My idea was that the grid would contain a logic circuit built up from a number of gates, with the solver having to select a self-consistent set of binary signal values (0 or 1) to complete the grid.  I also wanted to include references to George Boole (logic) and Claude Shannon (circuits), both key figures in this subject.  I decided to use one of each of the five gates in Chambers, and exploit some of the O’s and I’s in Boole, logic, Shannon, and circuit as signal values zero and one.  Surprisingly quickly I arrived at a suitable basic layout containing the key components, both electronic and lexical.  This had ten O/I clashes, five of them resolved by thematic names/words, the remaining five being uniquely determined by the nature of the gates.  Any prospect of having a symmetrical bar pattern was ruled out by the amount of thematic material I was trying to include.  The grid fill was then completed using Ross Beresford’s excellent Tea & Sympathy software, and took eight attempts.

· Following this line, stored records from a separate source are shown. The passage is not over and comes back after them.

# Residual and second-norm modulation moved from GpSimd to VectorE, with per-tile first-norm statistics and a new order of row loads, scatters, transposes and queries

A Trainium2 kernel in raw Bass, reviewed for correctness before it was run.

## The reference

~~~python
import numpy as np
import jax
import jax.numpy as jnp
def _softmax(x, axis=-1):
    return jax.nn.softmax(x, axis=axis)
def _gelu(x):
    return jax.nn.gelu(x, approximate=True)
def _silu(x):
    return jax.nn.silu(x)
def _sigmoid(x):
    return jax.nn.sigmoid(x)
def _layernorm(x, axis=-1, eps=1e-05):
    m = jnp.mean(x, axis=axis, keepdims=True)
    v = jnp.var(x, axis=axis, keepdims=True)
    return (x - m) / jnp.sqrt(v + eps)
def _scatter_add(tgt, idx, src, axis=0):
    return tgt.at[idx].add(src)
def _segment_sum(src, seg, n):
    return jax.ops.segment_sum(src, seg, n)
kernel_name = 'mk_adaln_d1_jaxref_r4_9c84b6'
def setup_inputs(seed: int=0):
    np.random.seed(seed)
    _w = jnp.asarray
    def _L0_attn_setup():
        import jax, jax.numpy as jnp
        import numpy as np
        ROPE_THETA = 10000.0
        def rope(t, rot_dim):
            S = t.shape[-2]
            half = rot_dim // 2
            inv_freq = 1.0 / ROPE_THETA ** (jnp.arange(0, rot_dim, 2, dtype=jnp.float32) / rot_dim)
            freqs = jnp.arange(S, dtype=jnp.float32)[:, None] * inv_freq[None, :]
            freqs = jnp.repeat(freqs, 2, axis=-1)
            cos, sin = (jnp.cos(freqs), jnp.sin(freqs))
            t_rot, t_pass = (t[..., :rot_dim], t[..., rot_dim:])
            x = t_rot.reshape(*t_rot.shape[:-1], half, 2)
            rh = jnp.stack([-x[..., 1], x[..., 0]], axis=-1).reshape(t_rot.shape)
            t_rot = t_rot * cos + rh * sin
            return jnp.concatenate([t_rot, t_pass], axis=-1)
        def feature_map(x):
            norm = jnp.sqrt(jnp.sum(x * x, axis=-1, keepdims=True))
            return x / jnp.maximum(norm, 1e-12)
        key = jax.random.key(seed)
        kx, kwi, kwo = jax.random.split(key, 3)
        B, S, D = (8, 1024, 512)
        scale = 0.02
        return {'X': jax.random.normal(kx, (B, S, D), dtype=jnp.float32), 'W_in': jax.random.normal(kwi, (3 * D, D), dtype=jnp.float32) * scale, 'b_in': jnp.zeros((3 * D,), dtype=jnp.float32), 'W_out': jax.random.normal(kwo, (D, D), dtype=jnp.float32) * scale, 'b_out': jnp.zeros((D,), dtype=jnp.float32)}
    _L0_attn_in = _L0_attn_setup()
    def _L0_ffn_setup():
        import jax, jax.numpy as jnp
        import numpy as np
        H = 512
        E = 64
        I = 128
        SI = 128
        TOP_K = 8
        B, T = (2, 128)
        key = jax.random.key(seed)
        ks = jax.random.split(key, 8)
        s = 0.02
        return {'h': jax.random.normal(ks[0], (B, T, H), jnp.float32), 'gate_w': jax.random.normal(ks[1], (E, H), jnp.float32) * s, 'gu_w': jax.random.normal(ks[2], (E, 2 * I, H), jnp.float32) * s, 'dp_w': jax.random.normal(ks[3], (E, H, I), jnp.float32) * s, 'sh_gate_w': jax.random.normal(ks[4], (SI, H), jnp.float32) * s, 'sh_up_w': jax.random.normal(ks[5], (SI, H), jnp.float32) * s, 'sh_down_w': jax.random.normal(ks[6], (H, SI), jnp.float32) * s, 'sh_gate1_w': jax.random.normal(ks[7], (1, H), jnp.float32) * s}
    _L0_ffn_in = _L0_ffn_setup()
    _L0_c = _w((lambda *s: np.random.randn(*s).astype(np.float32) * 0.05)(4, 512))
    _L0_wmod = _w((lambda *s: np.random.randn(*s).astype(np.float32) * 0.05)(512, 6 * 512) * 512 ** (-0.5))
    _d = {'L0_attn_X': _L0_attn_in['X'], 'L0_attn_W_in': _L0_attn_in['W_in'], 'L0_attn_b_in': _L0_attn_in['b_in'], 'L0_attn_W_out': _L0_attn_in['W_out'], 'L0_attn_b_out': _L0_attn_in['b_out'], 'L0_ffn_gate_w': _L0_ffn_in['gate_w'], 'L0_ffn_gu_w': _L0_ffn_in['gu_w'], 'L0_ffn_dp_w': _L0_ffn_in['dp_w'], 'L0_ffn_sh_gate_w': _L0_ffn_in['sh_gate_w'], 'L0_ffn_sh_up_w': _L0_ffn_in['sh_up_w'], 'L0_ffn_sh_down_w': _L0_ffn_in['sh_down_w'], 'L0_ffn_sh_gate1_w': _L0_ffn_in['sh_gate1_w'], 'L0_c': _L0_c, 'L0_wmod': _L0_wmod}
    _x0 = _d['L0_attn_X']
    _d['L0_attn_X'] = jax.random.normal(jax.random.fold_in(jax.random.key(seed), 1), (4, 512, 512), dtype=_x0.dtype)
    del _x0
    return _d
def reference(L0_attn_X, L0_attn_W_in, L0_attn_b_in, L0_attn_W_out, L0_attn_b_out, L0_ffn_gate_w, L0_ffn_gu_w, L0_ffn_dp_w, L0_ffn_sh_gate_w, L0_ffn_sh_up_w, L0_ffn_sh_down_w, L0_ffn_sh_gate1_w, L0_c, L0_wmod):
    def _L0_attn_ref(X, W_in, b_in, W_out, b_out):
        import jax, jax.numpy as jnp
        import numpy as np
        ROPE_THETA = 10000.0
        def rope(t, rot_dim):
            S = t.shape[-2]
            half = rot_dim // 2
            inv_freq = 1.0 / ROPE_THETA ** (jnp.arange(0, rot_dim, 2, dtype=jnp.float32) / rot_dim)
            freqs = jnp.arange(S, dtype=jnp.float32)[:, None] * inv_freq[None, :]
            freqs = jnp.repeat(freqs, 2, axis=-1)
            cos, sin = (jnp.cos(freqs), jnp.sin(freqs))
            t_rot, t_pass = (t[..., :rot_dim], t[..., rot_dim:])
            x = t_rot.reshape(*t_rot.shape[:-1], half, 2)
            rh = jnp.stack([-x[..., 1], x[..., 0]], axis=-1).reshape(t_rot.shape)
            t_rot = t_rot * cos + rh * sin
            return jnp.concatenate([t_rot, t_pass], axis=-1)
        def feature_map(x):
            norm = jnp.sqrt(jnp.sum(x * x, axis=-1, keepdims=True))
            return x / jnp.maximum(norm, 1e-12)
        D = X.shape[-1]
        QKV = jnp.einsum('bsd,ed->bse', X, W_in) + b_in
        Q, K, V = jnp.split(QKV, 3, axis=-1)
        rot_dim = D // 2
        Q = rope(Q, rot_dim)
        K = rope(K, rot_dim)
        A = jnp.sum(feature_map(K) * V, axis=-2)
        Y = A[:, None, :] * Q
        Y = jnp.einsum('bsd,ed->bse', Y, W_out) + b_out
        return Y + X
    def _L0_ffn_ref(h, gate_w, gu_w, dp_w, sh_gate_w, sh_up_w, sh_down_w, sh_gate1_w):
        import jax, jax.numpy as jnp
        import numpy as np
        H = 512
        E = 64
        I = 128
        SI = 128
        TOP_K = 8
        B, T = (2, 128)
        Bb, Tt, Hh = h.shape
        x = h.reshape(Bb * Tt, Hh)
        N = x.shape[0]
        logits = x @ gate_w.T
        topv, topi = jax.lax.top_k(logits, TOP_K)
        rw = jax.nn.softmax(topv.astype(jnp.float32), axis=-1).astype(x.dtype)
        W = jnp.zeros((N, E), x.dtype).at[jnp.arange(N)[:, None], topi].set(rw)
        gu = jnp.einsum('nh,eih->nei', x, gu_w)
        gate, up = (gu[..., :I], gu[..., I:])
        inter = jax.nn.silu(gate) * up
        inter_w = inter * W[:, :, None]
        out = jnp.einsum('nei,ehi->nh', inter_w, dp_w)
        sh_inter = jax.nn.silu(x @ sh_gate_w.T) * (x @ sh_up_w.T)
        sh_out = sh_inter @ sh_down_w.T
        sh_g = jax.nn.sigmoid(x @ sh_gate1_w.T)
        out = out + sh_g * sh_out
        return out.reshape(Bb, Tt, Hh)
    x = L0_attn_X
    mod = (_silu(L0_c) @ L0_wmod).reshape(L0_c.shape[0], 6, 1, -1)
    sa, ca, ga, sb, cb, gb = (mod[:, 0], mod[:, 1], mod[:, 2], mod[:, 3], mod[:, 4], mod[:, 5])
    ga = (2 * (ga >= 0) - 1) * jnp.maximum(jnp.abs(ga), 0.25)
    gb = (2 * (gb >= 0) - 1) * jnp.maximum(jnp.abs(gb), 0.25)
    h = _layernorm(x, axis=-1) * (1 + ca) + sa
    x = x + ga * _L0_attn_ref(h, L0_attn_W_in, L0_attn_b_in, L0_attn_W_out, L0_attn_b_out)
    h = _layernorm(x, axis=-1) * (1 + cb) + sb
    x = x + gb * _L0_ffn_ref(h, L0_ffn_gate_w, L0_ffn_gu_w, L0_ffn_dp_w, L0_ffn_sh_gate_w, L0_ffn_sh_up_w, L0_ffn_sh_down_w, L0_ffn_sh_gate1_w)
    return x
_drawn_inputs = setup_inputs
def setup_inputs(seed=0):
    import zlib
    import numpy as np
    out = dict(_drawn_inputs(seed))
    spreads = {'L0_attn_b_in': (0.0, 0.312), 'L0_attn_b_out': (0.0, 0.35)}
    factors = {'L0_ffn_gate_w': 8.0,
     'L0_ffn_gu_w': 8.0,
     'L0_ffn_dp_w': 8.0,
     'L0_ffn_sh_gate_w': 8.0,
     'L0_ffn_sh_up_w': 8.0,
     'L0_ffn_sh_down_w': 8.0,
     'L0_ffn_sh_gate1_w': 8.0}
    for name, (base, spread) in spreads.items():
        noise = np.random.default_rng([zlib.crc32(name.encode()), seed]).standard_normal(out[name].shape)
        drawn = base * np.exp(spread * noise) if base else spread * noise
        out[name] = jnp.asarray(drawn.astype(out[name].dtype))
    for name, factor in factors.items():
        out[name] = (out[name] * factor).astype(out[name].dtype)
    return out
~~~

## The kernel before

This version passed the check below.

The choice of title and preamble wording was intended to (misleadingly!) suggest a railway connection, my previous Listener puzzle, “Travelling Light”, having had such a theme.  In the event, however, a fair amount of time passed before “Signal Boxes” was published, though a number of solvers did comment on an initial, apparent connection.

Clue writing was straightforward, there being no gimmicks to take care of, and I was able to introduce a scattering of railway terminology in them, just for fun!

While I was fairly certain that most solvers would make progress by initially noticing “logic” or “Boole” in the grid, I appreciated that there would be much less familiarity with the name “Shannon”.  I was relieved to learn later that there is an entry for Claude Shannon in Chambers Biographical Dictionary, so any complaints about obscurity would not be on very strong grounds.

I was delighted to find that overall the puzzle received a very good reception, and that nobody seemed to mind that a crossword required the solver to perform some mathematical processing.

The most common error was, perhaps predictably, incorrect assignment of one or more of the five “free” signal values.  Opinion was divided as to whether the final stage was straightforward or not, as is often the case with puzzles where there is some “business” to attend to once the grid has been filled.  Comments on the clues showed that they were regarded as being on the easy side by Listener standards.

Digital circuits exploit other logic gates apart from the five I used, but in fairness I stuck to those with entries in Chambers 2003.  A solver’s remark on the absence of XOR in the puzzle prompted me to check the new edition of Chambers (2008), when I found that the two “missing” gates, XOR and XNOR, have now been added.  The puzzle might have looked different had I been setting it in 2009!